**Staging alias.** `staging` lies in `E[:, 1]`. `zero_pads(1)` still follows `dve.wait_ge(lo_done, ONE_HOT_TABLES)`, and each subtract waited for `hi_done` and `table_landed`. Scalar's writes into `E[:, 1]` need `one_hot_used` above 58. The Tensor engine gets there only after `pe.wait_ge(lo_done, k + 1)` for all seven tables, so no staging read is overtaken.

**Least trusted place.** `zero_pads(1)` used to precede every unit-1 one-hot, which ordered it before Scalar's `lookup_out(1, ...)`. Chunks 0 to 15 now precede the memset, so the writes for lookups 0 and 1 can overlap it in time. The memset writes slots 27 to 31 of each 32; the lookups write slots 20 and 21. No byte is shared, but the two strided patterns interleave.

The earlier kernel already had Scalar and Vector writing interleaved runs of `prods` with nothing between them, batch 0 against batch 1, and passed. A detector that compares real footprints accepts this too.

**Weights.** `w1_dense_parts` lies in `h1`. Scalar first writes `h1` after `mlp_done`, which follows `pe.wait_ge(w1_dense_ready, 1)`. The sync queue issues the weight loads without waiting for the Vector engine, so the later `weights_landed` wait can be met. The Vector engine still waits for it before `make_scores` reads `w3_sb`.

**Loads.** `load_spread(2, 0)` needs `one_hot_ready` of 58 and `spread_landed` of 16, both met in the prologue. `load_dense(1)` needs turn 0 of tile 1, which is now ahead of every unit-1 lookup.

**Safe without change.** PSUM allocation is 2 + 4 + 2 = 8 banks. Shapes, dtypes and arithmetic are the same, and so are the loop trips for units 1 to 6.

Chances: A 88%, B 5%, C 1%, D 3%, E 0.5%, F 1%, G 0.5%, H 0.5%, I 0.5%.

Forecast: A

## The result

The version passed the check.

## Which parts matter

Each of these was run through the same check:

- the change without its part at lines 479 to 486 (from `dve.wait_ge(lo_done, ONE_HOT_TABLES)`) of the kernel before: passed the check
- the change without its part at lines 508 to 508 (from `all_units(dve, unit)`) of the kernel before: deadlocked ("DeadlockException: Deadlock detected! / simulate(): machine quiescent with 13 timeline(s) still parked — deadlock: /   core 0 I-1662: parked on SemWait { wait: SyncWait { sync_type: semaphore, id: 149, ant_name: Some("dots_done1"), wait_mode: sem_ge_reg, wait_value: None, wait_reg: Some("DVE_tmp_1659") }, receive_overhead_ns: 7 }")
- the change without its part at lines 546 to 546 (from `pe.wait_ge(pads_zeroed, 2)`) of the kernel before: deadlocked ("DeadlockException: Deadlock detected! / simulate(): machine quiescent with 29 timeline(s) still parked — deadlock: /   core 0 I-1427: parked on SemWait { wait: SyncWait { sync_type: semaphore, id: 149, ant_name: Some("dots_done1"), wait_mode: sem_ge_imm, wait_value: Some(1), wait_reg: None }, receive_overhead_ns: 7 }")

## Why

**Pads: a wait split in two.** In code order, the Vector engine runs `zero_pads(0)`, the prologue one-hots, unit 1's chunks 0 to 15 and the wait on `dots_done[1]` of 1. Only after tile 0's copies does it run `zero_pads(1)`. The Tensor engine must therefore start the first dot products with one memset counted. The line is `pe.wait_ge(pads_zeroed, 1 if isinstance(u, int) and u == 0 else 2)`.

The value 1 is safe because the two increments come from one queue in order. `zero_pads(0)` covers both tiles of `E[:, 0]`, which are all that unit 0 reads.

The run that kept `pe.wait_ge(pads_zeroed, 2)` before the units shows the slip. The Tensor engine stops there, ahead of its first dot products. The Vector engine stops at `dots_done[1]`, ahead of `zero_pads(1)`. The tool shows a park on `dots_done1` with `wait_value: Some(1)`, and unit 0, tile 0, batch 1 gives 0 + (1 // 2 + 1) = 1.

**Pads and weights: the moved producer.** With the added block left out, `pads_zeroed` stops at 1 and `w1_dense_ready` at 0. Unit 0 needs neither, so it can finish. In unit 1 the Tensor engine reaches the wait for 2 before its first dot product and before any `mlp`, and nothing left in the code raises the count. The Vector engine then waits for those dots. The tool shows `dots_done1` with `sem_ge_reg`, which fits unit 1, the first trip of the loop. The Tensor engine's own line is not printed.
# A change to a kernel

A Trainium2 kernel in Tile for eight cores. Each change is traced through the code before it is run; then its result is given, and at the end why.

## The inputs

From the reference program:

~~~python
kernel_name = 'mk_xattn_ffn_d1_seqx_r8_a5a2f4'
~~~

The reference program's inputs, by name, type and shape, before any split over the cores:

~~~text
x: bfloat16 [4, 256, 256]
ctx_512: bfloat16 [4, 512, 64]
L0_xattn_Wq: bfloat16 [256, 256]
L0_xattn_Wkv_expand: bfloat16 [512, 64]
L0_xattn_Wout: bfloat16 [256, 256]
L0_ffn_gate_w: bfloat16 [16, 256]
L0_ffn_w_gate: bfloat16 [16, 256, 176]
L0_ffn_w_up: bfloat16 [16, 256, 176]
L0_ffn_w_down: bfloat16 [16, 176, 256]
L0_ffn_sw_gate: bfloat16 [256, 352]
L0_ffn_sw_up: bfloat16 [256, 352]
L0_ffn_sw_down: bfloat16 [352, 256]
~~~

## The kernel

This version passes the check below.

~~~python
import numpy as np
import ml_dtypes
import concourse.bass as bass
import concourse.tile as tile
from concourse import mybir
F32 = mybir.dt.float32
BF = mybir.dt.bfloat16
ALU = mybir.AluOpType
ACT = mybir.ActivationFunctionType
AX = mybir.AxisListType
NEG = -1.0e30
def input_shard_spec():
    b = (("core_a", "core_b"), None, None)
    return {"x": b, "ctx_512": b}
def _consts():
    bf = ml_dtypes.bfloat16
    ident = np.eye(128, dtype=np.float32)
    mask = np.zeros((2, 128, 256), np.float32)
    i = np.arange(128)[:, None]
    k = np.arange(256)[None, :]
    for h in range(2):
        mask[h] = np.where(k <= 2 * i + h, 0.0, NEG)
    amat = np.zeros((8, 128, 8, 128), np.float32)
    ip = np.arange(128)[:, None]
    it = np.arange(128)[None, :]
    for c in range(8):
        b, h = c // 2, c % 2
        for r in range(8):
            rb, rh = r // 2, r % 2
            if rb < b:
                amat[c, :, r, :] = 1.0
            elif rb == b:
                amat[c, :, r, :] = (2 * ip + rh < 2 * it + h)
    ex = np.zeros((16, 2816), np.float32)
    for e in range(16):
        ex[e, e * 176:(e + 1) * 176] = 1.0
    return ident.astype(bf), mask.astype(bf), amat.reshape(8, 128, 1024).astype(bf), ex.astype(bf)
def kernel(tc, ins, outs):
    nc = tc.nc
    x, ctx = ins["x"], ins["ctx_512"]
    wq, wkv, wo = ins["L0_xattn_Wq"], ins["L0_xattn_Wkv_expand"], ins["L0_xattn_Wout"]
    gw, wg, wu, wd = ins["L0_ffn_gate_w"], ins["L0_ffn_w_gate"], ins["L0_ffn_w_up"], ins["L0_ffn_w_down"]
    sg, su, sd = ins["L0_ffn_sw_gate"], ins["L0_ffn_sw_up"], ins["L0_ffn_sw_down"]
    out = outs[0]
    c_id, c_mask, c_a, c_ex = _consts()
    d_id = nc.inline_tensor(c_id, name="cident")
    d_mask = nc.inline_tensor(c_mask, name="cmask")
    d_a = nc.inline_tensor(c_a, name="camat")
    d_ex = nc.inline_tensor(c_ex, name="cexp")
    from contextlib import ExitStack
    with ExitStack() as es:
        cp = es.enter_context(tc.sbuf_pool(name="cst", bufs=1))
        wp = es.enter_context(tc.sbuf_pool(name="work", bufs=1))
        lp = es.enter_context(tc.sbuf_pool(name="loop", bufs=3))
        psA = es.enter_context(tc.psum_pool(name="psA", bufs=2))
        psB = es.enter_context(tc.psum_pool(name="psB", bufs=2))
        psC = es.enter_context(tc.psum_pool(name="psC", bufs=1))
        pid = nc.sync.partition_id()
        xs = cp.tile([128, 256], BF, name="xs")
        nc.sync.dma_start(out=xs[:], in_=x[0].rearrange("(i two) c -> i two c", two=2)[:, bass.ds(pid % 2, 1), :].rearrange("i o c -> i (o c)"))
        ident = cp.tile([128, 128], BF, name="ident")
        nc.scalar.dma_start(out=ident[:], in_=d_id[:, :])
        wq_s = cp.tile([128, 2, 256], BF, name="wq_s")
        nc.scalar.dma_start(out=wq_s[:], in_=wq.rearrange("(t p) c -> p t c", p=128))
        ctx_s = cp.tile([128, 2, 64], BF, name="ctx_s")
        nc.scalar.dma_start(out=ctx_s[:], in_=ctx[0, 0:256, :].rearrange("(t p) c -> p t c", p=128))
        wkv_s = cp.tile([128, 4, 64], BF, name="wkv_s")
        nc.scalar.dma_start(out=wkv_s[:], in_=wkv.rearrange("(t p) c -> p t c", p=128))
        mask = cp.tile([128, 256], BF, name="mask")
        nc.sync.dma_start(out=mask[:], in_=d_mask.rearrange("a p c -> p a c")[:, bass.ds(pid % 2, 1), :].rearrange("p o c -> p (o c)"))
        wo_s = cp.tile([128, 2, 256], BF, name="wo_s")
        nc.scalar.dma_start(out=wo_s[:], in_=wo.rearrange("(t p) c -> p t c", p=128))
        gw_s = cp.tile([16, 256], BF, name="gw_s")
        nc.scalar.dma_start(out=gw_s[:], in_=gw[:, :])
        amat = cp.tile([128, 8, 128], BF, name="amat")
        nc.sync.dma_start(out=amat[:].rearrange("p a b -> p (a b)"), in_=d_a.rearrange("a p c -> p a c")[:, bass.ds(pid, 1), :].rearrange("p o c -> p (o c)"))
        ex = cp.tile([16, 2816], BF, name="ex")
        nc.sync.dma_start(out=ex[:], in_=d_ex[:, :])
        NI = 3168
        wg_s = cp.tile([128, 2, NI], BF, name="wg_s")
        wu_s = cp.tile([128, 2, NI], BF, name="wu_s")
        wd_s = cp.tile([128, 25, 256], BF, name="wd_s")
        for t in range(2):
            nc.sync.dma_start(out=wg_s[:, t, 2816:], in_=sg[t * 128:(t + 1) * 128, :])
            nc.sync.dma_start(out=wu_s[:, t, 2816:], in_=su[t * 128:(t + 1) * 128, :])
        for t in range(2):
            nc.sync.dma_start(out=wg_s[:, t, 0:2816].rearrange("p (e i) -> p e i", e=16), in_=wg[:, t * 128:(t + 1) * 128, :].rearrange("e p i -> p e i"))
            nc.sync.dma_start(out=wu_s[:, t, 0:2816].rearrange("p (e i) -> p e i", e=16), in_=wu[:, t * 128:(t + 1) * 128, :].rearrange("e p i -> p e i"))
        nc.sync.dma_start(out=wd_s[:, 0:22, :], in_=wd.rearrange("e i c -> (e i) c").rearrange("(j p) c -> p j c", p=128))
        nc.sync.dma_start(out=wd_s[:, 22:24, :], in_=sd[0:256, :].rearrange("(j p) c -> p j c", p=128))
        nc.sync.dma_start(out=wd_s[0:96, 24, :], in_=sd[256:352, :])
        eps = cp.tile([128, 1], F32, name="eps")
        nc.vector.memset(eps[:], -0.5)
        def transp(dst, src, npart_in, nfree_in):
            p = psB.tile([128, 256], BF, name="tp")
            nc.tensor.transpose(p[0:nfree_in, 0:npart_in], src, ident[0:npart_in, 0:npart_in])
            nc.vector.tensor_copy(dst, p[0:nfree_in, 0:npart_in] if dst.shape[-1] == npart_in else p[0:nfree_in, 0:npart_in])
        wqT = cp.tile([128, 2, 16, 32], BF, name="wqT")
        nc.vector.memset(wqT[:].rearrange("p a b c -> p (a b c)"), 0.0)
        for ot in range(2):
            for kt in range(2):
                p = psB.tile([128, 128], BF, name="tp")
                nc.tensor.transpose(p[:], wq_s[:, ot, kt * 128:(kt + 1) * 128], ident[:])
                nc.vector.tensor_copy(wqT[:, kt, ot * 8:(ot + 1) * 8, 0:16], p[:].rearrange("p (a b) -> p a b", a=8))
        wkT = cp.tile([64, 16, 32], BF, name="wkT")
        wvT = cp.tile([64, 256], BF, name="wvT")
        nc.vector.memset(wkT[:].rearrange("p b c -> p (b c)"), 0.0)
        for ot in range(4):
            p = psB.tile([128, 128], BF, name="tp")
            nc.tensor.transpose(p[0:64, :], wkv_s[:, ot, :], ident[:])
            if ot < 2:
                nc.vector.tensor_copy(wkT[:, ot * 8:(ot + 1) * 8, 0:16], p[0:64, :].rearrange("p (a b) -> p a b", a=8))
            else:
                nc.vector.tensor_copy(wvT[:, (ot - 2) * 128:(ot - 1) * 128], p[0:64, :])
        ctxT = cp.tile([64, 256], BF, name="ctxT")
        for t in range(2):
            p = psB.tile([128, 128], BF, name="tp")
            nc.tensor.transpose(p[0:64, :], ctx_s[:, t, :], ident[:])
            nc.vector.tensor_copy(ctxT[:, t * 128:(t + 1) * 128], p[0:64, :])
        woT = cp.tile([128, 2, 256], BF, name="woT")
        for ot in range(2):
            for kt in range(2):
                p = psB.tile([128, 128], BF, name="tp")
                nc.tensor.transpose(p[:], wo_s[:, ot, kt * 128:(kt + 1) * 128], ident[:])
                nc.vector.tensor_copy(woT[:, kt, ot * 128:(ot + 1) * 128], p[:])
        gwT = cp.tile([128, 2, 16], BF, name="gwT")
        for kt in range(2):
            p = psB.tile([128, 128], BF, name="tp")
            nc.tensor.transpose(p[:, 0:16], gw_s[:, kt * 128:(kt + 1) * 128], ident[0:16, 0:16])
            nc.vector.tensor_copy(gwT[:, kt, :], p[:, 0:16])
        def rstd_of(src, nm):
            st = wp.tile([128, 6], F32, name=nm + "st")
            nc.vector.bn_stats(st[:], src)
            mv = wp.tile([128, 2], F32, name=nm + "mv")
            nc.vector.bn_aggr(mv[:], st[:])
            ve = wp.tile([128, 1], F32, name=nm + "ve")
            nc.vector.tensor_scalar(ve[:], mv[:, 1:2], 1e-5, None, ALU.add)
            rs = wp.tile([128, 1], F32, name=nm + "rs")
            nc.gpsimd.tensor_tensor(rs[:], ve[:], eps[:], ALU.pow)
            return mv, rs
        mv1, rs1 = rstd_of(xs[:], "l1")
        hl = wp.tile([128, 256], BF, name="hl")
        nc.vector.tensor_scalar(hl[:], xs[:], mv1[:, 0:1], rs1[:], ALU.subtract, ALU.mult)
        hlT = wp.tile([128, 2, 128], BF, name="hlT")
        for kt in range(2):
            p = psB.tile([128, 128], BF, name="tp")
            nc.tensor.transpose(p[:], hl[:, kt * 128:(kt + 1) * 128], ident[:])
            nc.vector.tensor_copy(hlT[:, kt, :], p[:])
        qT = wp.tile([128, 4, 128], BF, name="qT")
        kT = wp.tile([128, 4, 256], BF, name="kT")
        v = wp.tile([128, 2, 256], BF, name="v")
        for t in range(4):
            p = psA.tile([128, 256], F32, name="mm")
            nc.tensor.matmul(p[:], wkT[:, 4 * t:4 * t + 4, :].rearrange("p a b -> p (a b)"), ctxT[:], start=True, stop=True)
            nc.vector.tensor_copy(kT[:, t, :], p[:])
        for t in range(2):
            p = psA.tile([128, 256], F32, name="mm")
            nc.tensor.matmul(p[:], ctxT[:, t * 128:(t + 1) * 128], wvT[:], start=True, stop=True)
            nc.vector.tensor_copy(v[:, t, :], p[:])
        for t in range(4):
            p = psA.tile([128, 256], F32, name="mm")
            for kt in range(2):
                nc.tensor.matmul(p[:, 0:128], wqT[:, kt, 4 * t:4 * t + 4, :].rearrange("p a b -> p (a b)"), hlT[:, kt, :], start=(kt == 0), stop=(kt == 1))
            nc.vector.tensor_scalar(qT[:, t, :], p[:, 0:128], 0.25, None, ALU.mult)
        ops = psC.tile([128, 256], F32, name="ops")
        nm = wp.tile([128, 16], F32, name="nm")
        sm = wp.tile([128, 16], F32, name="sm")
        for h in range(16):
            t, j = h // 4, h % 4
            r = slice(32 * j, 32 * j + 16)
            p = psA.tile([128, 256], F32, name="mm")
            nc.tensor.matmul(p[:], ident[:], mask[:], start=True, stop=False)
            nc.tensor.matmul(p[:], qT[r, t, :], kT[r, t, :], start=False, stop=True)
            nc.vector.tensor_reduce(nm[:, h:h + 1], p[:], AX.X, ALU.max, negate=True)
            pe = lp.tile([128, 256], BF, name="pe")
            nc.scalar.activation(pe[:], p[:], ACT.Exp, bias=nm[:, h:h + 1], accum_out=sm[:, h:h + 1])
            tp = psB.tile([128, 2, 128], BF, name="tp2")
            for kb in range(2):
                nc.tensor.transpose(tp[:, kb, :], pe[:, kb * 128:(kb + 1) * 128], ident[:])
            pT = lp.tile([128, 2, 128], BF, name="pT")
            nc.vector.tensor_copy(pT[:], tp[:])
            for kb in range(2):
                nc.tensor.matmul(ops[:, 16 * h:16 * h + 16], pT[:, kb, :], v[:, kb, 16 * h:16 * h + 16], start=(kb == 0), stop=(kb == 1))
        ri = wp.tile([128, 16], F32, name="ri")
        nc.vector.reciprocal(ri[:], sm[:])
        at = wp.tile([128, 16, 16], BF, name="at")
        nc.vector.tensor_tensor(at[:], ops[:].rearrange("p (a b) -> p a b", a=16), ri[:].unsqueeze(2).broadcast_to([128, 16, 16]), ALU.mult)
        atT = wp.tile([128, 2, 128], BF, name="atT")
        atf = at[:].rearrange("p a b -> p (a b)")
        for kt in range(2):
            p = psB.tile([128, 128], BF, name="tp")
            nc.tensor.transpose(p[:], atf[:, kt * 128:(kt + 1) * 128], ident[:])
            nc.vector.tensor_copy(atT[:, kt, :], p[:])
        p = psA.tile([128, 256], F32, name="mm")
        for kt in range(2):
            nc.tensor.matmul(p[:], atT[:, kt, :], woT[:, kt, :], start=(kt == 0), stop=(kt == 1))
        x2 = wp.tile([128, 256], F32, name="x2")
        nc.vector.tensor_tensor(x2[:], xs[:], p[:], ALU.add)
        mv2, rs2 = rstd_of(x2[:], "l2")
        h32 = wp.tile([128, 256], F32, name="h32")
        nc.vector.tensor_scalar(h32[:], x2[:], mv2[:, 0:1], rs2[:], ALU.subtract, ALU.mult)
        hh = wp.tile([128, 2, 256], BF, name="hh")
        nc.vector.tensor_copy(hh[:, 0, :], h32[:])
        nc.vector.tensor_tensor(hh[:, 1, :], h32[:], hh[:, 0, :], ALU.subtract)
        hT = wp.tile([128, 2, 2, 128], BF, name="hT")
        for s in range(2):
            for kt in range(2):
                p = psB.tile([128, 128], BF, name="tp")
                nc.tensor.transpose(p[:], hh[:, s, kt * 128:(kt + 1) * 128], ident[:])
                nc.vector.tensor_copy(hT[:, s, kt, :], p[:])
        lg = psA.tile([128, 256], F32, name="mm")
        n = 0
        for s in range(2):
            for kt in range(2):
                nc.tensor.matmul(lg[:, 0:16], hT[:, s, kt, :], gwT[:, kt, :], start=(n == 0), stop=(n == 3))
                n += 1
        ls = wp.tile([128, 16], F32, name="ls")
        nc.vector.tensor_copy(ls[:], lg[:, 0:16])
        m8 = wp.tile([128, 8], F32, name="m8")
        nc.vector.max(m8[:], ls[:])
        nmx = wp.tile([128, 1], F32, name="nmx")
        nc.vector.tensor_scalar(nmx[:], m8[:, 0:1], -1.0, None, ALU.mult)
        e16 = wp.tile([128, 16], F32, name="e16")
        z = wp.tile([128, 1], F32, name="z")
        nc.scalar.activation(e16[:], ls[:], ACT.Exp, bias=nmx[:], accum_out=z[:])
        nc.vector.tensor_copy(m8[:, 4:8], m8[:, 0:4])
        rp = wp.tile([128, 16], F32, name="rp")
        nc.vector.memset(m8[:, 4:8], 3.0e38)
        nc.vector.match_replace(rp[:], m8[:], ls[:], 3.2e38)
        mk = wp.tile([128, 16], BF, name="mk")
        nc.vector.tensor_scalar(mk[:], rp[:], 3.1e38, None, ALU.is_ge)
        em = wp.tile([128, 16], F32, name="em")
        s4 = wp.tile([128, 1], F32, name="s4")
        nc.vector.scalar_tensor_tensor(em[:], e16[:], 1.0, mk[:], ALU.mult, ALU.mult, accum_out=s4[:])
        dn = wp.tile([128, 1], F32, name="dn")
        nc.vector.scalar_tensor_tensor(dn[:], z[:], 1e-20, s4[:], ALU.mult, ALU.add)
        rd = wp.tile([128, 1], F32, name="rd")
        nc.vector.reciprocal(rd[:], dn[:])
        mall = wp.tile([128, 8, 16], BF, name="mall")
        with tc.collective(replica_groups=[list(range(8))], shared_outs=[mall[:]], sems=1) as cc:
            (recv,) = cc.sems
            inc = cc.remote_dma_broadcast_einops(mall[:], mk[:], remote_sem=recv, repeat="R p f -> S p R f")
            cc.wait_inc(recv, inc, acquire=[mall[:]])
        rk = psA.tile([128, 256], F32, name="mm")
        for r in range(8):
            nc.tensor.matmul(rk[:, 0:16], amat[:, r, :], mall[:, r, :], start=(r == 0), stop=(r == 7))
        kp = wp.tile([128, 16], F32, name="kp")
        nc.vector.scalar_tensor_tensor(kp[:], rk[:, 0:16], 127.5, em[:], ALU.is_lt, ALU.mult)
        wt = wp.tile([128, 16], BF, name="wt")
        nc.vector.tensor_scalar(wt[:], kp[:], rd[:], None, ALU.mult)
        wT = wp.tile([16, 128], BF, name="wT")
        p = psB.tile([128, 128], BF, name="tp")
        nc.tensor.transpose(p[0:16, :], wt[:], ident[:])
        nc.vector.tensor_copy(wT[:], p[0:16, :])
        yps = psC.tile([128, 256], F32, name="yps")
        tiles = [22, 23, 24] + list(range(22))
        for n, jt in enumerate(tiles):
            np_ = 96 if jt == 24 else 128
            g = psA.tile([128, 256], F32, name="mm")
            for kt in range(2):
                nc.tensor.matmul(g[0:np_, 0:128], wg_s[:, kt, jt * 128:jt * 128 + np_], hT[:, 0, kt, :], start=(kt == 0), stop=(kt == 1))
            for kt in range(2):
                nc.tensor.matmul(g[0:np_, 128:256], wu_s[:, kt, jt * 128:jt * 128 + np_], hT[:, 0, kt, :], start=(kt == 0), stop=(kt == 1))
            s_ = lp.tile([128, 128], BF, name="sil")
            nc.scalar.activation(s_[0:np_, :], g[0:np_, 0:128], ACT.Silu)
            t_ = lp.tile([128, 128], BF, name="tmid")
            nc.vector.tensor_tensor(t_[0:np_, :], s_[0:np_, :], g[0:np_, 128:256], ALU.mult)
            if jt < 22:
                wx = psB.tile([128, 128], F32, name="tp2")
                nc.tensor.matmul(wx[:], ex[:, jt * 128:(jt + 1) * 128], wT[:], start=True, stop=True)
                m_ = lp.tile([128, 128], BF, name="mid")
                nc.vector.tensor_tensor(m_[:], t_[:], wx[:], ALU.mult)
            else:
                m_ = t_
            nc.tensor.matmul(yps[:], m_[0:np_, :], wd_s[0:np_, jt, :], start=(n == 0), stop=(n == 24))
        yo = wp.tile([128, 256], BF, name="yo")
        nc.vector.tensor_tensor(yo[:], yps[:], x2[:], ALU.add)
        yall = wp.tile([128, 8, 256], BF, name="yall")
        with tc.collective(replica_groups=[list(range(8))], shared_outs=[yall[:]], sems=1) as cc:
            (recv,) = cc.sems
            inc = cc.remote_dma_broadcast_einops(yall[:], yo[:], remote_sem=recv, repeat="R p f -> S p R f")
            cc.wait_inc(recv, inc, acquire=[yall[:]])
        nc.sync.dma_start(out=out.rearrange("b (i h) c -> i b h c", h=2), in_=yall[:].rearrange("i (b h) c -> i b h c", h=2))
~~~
◆ ◆ ◆ ◆ ◆ ◆ ◆
Reproduce exactly, please, only the lines from the start of the data above to the line that contains "every unit-1 lookup.", with both ends kept.

:: The completed task ::
**Staging alias.** `staging` lies in `E[:, 1]`. `zero_pads(1)` still follows `dve.wait_ge(lo_done, ONE_HOT_TABLES)`, and each subtract waited for `hi_done` and `table_landed`. Scalar's writes into `E[:, 1]` need `one_hot_used` above 58. The Tensor engine gets there only after `pe.wait_ge(lo_done, k + 1)` for all seven tables, so no staging read is overtaken.

**Least trusted place.** `zero_pads(1)` used to precede every unit-1 one-hot, which ordered it before Scalar's `lookup_out(1, ...)`. Chunks 0 to 15 now precede the memset, so the writes for lookups 0 and 1 can overlap it in time. The memset writes slots 27 to 31 of each 32; the lookups write slots 20 and 21. No byte is shared, but the two strided patterns interleave.

The earlier kernel already had Scalar and Vector writing interleaved runs of `prods` with nothing between them, batch 0 against batch 1, and passed. A detector that compares real footprints accepts this too.

**Weights.** `w1_dense_parts` lies in `h1`. Scalar first writes `h1` after `mlp_done`, which follows `pe.wait_ge(w1_dense_ready, 1)`. The sync queue issues the weight loads without waiting for the Vector engine, so the later `weights_landed` wait can be met. The Vector engine still waits for it before `make_scores` reads `w3_sb`.

**Loads.** `load_spread(2, 0)` needs `one_hot_ready` of 58 and `spread_landed` of 16, both met in the prologue. `load_dense(1)` needs turn 0 of tile 1, which is now ahead of every unit-1 lookup.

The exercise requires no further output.